As for the second problem, I don't know the general formula for it, so I can't really derive from any, and yes, I know I should use Bernoulli's.

11. Nov 28, 2008

### andrewm

M=0.000000007kg

This mass is very small considering the spheres are 2m apart.

I always try to notice these things for myself. This helps me be surprised when I get a surprising answer! And often, a surprising answer to a sundry question is a wrong answer.

12. Nov 28, 2008

### redargon

whooooah... easy tiger, i'm not pointing fingers, i'm just trying to establish at what level and accuracy I should answer your questions and what sort of assumptions we can make based on the level of the work.

Ok, so number 1 down, 1 to go.

the second question is simpler than having to use bernoulli's. Do you know a formula that relates velocity, flowrate and pipe area? What is special about flowrate through a pipe compared to velocity for example?

13. Nov 28, 2008

### victorx3

Sorry but I really don't understand, can you please clarify it?

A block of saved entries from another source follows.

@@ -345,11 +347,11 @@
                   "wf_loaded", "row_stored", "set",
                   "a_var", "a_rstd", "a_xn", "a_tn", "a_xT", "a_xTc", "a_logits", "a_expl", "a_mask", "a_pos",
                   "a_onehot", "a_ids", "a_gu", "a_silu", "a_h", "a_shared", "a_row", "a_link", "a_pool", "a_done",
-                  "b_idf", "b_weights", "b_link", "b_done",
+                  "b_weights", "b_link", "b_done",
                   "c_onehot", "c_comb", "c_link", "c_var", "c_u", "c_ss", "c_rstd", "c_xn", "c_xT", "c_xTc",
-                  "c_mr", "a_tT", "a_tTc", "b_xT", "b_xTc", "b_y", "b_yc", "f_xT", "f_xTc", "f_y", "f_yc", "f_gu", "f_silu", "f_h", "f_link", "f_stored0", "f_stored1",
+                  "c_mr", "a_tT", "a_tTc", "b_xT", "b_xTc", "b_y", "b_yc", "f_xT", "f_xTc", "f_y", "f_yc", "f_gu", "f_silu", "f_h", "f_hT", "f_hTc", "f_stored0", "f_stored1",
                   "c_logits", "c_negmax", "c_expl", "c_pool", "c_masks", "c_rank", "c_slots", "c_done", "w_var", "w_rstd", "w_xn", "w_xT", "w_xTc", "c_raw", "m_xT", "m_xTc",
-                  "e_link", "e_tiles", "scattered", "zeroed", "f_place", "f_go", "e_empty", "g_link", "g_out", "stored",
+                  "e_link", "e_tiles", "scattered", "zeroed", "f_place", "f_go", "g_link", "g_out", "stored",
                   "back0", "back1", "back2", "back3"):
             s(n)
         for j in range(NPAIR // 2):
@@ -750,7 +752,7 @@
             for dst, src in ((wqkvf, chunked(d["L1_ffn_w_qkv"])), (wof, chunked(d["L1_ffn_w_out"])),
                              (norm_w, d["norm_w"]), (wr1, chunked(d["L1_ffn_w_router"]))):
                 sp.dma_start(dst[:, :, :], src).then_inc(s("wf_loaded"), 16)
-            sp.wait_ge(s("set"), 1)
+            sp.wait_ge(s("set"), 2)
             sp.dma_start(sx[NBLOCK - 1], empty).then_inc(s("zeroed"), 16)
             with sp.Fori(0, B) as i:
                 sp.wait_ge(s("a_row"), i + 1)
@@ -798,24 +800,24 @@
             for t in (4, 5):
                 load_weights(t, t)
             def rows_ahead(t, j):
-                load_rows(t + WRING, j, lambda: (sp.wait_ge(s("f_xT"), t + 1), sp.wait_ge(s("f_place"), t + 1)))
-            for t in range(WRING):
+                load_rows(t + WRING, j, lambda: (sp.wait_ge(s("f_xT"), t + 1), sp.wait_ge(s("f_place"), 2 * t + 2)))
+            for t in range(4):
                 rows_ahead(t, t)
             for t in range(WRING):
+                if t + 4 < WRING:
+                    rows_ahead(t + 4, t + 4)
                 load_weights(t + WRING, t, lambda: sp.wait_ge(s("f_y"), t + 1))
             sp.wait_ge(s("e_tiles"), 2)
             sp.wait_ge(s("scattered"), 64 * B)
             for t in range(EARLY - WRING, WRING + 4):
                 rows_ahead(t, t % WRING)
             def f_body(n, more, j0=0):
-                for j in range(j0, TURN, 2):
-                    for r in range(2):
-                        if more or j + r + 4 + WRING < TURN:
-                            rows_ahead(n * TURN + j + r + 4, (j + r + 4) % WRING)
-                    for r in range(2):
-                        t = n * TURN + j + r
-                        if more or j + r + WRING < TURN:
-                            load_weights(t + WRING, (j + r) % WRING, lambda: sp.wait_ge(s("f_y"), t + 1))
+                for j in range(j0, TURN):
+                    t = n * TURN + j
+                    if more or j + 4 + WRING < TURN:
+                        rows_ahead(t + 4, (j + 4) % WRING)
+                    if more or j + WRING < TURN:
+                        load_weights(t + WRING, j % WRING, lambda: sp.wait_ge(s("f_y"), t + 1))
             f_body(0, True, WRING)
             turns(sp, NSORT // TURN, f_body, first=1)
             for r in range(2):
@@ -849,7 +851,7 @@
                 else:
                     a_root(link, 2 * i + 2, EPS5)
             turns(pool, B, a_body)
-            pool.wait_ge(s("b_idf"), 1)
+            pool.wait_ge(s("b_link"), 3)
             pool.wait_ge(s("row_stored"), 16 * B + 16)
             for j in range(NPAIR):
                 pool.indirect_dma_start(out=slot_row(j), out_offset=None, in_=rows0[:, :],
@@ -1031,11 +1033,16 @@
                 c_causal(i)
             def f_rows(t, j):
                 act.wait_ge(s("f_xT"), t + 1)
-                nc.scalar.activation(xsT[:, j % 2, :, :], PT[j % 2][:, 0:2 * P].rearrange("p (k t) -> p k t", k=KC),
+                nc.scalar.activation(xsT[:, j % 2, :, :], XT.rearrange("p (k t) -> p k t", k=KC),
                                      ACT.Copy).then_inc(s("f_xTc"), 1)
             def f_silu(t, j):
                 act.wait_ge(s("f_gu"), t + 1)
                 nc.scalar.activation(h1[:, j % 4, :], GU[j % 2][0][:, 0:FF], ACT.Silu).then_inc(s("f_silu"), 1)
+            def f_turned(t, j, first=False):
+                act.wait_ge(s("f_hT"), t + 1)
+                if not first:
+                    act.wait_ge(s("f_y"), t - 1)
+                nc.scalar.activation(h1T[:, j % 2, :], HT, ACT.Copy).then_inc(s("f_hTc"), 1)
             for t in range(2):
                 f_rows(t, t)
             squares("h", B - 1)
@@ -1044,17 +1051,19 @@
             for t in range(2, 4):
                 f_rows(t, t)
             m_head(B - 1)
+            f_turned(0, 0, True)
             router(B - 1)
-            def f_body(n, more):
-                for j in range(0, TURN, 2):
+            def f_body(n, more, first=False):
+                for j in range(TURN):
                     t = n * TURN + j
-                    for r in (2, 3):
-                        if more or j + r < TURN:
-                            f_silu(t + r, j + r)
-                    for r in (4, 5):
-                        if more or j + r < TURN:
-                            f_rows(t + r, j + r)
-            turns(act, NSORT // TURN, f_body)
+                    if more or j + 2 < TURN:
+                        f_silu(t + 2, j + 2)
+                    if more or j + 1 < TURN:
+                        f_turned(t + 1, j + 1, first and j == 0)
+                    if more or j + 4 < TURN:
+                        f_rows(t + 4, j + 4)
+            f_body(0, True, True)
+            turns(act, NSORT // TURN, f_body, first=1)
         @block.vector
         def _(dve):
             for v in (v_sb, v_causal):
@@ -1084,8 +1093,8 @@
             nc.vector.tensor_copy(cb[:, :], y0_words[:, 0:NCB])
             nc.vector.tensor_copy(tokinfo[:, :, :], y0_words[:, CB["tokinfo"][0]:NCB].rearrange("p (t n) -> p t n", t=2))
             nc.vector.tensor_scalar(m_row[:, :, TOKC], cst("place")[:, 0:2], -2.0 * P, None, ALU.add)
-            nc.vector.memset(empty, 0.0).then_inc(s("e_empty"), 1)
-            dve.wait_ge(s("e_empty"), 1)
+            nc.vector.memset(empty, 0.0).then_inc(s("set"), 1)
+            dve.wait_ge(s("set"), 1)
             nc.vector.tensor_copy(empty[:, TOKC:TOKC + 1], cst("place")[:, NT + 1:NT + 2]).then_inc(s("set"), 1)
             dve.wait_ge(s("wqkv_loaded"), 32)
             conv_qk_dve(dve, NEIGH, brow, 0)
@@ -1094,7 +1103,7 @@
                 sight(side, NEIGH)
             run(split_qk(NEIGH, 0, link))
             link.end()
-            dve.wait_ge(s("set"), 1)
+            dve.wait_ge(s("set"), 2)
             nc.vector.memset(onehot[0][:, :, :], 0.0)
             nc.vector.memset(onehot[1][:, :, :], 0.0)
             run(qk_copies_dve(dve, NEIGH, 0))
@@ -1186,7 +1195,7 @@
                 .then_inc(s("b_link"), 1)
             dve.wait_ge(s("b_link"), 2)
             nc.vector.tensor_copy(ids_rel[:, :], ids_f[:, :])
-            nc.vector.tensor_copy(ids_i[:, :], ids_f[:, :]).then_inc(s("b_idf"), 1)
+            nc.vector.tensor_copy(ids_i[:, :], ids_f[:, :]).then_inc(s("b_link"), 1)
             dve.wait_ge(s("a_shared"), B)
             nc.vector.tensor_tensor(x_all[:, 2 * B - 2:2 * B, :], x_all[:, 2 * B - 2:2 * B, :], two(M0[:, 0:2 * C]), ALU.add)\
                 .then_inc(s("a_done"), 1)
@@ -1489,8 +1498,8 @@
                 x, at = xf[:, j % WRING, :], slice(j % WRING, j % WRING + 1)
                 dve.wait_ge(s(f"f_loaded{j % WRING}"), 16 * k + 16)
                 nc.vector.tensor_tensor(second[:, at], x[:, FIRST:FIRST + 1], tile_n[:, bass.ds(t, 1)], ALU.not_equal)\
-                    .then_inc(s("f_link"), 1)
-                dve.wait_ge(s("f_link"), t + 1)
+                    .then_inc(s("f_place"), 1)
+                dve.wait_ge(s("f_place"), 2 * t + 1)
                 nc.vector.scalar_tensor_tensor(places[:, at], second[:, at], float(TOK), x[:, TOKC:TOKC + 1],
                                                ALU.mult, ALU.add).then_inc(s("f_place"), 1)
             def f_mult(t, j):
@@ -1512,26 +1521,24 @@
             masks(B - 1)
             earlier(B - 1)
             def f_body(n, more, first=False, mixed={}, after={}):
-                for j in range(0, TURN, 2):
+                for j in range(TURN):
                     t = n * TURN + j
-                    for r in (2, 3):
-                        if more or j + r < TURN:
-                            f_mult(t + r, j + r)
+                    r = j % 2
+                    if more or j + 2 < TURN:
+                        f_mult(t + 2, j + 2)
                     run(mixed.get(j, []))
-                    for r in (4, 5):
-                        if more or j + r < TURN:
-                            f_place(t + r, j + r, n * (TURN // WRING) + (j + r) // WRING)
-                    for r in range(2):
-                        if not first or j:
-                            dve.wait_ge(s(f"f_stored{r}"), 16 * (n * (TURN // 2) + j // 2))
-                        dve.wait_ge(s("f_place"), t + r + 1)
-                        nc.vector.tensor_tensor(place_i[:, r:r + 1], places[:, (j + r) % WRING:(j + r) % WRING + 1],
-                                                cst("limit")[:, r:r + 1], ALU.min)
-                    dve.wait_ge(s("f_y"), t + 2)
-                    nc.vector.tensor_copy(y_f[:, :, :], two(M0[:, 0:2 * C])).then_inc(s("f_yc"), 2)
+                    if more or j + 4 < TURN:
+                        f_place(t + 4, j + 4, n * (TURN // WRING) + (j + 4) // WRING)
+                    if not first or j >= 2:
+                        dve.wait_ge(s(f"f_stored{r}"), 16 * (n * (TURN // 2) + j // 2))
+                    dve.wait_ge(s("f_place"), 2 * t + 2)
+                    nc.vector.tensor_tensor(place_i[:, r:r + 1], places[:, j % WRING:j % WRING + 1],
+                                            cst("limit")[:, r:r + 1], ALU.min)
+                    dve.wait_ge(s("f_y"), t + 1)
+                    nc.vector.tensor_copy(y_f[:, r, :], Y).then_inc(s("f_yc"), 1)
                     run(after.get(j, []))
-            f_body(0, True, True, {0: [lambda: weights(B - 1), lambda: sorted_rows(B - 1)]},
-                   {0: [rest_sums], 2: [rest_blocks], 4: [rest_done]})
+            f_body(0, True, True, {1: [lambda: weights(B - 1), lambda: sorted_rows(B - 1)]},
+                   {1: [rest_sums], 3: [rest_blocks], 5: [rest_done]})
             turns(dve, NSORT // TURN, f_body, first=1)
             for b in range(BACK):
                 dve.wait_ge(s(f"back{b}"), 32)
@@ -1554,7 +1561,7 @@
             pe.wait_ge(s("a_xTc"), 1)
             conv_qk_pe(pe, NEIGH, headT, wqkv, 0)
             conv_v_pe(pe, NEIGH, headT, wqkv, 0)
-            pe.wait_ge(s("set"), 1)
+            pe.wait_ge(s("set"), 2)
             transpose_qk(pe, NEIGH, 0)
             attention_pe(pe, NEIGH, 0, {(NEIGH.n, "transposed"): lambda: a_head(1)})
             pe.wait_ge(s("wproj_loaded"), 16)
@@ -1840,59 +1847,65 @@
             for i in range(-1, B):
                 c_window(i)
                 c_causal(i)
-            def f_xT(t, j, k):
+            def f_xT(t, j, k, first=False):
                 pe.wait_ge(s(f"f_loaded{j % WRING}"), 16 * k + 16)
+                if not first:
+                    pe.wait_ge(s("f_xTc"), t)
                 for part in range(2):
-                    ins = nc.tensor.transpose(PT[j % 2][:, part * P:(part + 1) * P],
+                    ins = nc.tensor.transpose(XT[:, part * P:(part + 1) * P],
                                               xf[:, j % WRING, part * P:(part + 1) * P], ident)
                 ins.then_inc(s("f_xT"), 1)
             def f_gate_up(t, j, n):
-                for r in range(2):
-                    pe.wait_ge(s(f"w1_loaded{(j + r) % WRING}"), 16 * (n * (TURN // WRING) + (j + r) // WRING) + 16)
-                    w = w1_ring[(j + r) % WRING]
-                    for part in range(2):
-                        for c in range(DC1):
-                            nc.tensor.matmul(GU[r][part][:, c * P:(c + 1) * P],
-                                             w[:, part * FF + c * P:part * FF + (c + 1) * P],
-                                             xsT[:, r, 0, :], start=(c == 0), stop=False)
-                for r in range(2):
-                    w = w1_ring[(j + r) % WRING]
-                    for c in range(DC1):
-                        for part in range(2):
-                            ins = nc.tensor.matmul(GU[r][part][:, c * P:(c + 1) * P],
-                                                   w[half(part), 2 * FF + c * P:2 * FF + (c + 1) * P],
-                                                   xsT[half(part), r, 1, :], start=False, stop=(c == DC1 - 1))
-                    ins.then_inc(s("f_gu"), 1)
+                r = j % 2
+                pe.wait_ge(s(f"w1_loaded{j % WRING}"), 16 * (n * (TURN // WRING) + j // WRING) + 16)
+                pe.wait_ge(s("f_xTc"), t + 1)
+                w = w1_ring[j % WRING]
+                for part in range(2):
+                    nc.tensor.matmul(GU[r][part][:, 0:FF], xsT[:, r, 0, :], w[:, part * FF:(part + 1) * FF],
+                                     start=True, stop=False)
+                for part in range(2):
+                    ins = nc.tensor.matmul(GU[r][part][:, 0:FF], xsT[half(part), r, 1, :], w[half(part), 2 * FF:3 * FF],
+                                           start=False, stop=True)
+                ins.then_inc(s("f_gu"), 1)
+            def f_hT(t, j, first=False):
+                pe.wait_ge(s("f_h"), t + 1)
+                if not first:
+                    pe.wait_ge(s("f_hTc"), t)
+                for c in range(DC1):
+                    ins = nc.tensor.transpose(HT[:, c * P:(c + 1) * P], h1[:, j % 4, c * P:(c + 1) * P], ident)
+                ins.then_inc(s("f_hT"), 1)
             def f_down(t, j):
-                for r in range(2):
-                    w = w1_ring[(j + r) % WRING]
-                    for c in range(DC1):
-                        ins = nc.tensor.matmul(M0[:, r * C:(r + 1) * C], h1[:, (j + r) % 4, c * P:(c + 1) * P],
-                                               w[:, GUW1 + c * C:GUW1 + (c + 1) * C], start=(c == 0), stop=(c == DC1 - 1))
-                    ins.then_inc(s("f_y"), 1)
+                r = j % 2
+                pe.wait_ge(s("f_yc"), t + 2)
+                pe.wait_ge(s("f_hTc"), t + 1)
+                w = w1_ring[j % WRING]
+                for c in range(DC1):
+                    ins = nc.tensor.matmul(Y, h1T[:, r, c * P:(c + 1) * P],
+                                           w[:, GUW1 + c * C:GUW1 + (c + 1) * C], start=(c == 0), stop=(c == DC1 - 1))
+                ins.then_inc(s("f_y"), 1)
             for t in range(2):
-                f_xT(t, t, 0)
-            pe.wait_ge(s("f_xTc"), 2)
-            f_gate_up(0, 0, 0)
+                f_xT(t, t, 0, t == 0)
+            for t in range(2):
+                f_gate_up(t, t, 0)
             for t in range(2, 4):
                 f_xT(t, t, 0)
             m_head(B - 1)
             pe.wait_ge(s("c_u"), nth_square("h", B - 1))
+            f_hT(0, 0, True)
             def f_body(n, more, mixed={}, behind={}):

PS: I'll look at your answers tom. Right now I really need some sleep.

14. Nov 28, 2008

### redargon

i probably won't be online over the weekend, but on monday again.

For now: draw a sketch of the problem and write down all the stuff you know: diameters, velocities.
Try find a formula for velocity of a fluid in a pipe that is related to the pipe's cross sectional area or diameter. Read through your class notes and see if there is any mention of flowrate. remember flowrate and velocity are different things but are related.

15. Nov 28, 2008

### victorx3

I found this formula R=vA.

If I derive it, it will become v=R/A. v=1m/s / 0.015m(converted)

I have a hunch that the formula is correct. But I think my approach is wrong.

16. Nov 29, 2008

### Sjorris

First try to understand the situation on a qualitive level, there is one large pipe through which passes a certain discharge (flow) of the liquid. Now, the large pipe is connected to three smaller pipes. The discharge must stay the same, the amount of fluid that passes through the large pipe per second must also flow through the smaller pipes per second, because it is a conserved quanitity, meaning, no liquid can suddenly dissappear. Also, the liquid doesn't pile up at the point where the large pipe meets the small pipes or some other weird effect which would change the discharge.

So, now you know that the discharge is the same for the large pipe as it is for the three smaller pipes combined. Now, if some amount of liquid has to pass through a pipe, it has to pass through it faster if the pipe has a smaller area. This suggests that the velocity of the liquid is inverse proptionally to the area of the pipe(s).
The discharge increases when the area of the pipe increases, and it also increases when the velocity increases, so discharge = area * velocity, or R=v*a, as you have found.
Now, simply calculate the discharge through the large pipe. We know that the discharge for the three smaller pipes is the same, so you can plug the discharge for the large pipe into R=v*a equation again. You also know the area of the three pipes (three pipes, don't forget to multiply by three!), so your only unknown is v, which you can now solve for algebraicly (try to do this first, and then plug in the numbers, it will keep you from confusing numbers later on) and then calculate the value of v. Good luck!

PS. Don't forgot to add the correct units for each value you find.

17. Dec 1, 2008

### redargon

Sjorris is correct, read his post carefully.

also, just side note: it doesn't matter what variables you use as long as you define them, but we often use Q for volumetric flowrate ie. Q=vA.